Economists are growing worried that lawmakers in Washington are getting dangerously close to budget deadlines, which may be negative for financial markets in the next few weeks.
Forecasters in a monthly survey by The Wall Street Journal estimate on average a 22 percent chance that the government will shut down at the end of September, and a 17 percent possibility that the U.S. Treasury will miss payments. Those outlays include federal payrolls and Social Security checks.
Lawmaker returning from the August recess face two important deadlines. Congress needs to decide whether to raise the debt ceiling by Sept. 29, which would give the Treasury the authority to borrow more money. The following day is the end of the fiscal year and the deadline for Congress to approve legislation to keep the government running.

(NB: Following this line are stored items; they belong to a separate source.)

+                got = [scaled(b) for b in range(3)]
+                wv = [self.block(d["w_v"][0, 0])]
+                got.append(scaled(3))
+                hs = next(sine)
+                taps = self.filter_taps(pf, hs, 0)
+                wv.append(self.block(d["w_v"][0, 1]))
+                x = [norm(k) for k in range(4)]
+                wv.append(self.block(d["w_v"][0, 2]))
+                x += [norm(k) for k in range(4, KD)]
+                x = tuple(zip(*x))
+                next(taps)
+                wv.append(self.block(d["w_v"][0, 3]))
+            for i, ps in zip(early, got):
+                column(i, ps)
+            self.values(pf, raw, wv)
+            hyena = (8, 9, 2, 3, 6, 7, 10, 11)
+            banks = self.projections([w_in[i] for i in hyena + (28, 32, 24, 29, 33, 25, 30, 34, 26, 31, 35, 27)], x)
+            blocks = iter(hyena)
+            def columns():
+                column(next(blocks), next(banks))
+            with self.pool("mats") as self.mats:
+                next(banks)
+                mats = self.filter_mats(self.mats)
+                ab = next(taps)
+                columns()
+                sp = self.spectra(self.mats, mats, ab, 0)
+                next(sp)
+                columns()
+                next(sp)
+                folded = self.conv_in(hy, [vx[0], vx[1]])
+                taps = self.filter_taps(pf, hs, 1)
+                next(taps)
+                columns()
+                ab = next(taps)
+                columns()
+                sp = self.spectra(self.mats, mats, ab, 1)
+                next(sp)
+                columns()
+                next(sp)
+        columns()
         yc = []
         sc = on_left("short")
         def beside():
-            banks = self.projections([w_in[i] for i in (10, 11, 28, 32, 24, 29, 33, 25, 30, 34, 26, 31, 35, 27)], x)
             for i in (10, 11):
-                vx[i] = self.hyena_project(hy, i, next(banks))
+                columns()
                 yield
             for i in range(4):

“The annual games of Debt Ceiling Roulette and Federal Budget Chicken pose greater risks than ever this year,” Amy Crews Cutts, chief economist of the credit reporting agency Equifax, told the newspaper.

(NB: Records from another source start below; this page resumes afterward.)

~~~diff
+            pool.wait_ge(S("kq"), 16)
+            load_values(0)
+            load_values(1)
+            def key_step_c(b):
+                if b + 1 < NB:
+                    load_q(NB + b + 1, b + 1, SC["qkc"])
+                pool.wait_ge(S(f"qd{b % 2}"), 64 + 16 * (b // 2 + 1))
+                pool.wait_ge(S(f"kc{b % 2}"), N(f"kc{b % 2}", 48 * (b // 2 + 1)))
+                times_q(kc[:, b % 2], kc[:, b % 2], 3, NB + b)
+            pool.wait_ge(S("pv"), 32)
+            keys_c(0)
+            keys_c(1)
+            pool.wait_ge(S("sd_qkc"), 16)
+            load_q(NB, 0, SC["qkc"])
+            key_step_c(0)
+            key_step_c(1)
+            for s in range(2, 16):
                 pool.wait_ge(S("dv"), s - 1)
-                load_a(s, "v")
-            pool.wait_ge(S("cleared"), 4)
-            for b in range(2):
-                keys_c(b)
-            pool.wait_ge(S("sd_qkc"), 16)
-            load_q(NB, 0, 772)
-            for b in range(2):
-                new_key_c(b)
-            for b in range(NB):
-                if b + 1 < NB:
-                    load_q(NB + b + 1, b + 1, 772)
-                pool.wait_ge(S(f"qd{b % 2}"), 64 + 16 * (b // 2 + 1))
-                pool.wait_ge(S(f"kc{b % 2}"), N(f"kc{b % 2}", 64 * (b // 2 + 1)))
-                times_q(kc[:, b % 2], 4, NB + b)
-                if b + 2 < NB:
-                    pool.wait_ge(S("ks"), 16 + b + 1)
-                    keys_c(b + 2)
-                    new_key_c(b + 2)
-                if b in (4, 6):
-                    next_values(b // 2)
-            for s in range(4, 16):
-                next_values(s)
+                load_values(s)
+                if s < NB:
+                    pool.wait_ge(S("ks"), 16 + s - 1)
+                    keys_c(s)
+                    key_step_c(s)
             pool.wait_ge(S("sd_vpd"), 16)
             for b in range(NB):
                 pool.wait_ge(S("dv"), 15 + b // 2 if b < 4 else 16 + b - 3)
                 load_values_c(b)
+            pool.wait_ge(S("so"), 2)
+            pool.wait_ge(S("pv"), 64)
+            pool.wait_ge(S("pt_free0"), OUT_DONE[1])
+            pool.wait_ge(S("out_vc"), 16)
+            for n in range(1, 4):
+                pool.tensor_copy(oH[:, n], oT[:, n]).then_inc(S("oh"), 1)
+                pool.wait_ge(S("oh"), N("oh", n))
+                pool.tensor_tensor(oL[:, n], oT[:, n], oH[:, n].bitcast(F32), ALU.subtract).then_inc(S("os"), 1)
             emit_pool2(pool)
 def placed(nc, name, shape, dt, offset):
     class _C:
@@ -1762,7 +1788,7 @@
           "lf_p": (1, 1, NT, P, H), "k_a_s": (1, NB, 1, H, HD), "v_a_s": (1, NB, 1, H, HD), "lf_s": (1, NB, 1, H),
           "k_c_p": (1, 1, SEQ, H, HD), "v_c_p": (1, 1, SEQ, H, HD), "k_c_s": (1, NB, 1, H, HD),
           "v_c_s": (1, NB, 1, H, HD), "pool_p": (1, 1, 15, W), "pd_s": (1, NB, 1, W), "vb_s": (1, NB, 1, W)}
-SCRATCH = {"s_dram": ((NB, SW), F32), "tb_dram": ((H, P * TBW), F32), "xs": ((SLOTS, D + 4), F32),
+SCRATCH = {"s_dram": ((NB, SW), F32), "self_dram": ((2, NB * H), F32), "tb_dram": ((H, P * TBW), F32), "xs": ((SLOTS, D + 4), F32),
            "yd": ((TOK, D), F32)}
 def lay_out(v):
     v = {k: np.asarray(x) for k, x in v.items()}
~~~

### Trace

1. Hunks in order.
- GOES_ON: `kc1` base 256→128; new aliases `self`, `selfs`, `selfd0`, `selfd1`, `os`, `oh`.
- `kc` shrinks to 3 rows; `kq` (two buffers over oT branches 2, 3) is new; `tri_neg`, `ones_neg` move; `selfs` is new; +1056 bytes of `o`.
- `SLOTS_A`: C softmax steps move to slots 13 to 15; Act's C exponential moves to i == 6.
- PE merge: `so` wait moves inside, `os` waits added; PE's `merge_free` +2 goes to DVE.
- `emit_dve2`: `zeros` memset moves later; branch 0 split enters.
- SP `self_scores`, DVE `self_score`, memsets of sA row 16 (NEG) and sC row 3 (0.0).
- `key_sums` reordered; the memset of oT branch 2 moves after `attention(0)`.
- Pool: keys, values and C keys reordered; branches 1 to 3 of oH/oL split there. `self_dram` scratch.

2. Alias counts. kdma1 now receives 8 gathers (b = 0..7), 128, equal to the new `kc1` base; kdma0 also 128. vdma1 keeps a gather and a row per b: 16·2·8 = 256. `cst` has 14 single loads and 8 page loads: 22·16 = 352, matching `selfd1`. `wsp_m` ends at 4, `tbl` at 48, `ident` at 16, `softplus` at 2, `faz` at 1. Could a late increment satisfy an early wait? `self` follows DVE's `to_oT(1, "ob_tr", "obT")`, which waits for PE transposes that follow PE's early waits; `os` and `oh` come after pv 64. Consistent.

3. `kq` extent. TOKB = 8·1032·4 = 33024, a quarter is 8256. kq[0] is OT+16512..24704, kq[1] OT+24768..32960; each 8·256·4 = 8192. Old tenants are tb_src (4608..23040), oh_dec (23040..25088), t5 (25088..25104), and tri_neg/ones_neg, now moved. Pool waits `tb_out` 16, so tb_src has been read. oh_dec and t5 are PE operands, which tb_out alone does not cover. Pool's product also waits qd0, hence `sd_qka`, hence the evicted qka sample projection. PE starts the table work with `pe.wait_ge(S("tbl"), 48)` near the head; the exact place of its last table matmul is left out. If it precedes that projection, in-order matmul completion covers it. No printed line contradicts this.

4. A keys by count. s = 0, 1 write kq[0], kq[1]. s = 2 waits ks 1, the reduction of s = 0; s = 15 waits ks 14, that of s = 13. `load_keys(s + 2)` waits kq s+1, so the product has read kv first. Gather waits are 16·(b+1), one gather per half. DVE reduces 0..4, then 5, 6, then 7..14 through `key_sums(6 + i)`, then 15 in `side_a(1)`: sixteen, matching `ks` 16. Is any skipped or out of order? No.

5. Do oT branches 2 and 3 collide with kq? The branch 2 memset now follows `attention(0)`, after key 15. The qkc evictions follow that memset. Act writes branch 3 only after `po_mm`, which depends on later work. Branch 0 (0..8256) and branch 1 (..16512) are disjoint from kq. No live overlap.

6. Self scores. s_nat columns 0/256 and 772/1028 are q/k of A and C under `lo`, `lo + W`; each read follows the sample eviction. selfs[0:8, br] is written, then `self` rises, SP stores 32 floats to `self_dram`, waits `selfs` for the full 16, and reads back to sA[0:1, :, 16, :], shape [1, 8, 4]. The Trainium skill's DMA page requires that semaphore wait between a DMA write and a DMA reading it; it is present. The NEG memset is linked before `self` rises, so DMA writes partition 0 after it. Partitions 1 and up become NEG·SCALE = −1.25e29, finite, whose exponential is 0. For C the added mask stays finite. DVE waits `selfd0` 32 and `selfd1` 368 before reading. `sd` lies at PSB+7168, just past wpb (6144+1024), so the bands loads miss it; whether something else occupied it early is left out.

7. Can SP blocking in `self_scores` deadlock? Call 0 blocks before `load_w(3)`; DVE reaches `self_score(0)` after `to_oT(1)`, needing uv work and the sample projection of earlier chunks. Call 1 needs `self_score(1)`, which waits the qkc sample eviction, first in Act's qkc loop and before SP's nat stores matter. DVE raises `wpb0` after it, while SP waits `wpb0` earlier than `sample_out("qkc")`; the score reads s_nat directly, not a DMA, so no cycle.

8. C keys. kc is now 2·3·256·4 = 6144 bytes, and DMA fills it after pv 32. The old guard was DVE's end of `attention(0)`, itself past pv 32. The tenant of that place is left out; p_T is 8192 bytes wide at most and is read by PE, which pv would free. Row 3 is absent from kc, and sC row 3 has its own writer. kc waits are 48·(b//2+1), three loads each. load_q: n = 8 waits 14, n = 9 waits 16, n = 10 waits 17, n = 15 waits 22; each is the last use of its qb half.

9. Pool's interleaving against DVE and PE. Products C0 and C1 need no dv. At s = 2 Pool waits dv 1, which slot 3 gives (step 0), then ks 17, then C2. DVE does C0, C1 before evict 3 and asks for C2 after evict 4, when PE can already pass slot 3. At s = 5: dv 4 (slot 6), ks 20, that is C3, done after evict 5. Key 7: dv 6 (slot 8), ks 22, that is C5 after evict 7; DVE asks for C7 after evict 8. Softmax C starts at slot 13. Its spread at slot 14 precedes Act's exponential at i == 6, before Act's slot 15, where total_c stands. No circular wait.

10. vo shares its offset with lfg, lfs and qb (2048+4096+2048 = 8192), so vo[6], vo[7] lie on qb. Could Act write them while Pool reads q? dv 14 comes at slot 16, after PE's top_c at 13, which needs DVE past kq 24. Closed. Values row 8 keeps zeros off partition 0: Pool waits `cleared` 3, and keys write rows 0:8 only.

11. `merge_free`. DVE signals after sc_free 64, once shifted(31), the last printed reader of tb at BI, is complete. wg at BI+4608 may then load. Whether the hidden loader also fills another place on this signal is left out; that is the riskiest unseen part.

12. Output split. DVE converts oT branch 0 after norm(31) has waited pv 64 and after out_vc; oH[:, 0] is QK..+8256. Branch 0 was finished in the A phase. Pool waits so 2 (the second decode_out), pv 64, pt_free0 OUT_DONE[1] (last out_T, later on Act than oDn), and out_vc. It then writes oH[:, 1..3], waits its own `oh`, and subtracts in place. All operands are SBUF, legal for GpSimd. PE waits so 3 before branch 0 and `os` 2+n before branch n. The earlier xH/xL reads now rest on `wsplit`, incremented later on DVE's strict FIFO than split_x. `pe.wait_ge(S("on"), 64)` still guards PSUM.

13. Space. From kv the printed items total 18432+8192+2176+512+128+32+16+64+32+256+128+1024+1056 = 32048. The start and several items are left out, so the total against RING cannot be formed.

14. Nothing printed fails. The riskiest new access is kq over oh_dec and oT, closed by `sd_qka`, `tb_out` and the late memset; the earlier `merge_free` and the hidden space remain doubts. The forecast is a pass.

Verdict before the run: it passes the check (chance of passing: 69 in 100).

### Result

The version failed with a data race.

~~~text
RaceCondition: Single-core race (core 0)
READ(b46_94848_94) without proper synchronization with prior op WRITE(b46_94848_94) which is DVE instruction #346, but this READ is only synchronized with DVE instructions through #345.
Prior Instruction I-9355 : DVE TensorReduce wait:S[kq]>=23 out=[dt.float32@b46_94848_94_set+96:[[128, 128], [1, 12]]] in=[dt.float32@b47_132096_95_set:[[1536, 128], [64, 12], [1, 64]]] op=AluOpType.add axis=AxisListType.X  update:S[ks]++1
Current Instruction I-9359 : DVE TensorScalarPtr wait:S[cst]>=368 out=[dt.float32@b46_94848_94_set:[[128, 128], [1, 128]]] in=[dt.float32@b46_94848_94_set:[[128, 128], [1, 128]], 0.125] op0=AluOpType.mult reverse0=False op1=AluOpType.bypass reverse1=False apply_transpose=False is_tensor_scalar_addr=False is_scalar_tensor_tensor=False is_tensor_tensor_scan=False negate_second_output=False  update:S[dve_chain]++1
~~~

Economists estimate a 6 percent chance the U.S. will default on debt payments, a low possibility but still double the risk from a survey earlier this summer.

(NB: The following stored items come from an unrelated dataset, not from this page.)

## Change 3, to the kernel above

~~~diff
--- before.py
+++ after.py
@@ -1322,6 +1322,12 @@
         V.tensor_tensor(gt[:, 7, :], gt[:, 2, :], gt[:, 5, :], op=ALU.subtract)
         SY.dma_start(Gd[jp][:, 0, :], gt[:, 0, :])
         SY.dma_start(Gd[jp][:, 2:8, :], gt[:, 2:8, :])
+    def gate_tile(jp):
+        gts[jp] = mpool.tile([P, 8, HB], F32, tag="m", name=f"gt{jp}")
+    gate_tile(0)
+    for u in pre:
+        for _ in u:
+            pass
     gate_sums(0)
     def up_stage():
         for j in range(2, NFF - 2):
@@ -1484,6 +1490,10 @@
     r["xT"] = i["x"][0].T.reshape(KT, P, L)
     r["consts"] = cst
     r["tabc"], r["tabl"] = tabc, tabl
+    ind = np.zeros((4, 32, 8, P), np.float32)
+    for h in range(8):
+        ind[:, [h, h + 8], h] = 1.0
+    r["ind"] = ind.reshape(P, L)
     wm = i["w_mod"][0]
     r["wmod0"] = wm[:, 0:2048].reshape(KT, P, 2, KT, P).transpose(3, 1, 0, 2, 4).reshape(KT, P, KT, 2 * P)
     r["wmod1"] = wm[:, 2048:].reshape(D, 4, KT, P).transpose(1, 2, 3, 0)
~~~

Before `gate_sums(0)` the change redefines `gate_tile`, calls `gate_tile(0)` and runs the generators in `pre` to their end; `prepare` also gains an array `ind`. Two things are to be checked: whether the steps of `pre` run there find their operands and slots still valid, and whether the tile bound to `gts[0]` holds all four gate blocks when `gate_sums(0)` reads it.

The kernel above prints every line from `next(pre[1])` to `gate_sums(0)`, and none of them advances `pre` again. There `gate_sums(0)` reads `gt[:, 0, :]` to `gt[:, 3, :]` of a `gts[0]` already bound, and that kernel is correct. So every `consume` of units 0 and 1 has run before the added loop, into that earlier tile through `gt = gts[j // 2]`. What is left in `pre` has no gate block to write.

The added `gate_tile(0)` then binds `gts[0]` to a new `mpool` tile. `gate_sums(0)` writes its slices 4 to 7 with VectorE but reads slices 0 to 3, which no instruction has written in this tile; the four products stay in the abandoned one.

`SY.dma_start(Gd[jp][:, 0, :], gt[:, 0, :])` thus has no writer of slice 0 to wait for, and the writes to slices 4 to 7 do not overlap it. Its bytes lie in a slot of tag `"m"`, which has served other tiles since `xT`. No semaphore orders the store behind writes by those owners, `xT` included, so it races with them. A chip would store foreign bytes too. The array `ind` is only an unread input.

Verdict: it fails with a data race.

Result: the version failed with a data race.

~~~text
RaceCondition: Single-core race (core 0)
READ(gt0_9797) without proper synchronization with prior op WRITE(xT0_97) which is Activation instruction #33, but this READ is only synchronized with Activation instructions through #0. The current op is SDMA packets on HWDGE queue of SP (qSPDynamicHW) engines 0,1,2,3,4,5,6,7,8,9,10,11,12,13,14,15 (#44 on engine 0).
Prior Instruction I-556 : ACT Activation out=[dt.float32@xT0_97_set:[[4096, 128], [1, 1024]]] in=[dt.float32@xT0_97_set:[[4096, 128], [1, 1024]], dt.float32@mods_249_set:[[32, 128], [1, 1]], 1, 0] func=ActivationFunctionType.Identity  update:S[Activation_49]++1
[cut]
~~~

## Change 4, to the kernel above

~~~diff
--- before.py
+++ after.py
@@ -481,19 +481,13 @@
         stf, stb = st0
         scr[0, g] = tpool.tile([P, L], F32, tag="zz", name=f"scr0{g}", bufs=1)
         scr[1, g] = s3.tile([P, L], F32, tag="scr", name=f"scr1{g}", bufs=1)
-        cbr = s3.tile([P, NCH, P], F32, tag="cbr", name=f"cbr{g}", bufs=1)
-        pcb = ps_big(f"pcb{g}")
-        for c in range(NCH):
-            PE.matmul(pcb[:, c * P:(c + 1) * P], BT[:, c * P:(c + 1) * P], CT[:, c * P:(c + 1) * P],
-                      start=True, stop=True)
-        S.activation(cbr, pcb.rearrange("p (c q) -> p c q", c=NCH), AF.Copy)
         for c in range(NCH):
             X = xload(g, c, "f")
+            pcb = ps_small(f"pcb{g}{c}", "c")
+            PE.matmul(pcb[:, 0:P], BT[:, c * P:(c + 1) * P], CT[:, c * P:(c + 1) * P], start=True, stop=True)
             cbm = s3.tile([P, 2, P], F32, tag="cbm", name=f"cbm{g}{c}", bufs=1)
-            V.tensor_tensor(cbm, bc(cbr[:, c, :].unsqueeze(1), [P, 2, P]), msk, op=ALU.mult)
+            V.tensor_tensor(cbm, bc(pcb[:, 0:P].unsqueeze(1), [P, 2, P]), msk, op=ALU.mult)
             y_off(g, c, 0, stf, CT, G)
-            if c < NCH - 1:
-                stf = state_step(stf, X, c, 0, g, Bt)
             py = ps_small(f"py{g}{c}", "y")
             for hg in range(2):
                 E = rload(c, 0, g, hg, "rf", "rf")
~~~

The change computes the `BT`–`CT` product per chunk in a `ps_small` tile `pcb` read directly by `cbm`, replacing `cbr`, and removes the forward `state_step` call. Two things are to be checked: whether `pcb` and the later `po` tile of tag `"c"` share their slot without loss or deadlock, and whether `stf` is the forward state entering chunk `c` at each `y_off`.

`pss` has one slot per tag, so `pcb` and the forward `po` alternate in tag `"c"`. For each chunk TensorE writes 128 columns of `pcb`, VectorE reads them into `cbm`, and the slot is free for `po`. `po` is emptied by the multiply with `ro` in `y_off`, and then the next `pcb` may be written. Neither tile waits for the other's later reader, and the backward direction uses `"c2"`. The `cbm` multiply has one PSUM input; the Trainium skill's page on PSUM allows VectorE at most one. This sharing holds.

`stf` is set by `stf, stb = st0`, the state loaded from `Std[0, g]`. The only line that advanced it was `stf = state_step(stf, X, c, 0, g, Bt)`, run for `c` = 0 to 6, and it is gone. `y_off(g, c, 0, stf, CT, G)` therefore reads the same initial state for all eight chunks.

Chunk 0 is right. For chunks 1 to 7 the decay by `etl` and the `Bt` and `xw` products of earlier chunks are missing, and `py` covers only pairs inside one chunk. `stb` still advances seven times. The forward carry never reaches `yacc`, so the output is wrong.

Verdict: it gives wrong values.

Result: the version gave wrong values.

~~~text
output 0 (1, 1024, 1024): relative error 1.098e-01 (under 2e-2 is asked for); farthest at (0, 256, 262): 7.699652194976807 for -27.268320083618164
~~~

“Default would have quick and severe effects on the economy that no party wants to bear,” said Brian Schaitkin, senior U.S. economist at the Conference Board.
President Donald Trump’s inability to repeal and replace his predecessor’s healthcare law have cast doubts on other campaign pledges, including tax reform and trillion-dollar spending on roads, bridges and airports.
“A growth-oriented tax package could lead to a surge in business investment,” Stephen Stanley, chief economist of Amherst Pierpont Securities, told the WSJ. “If nothing gets done, disappointment could set in.”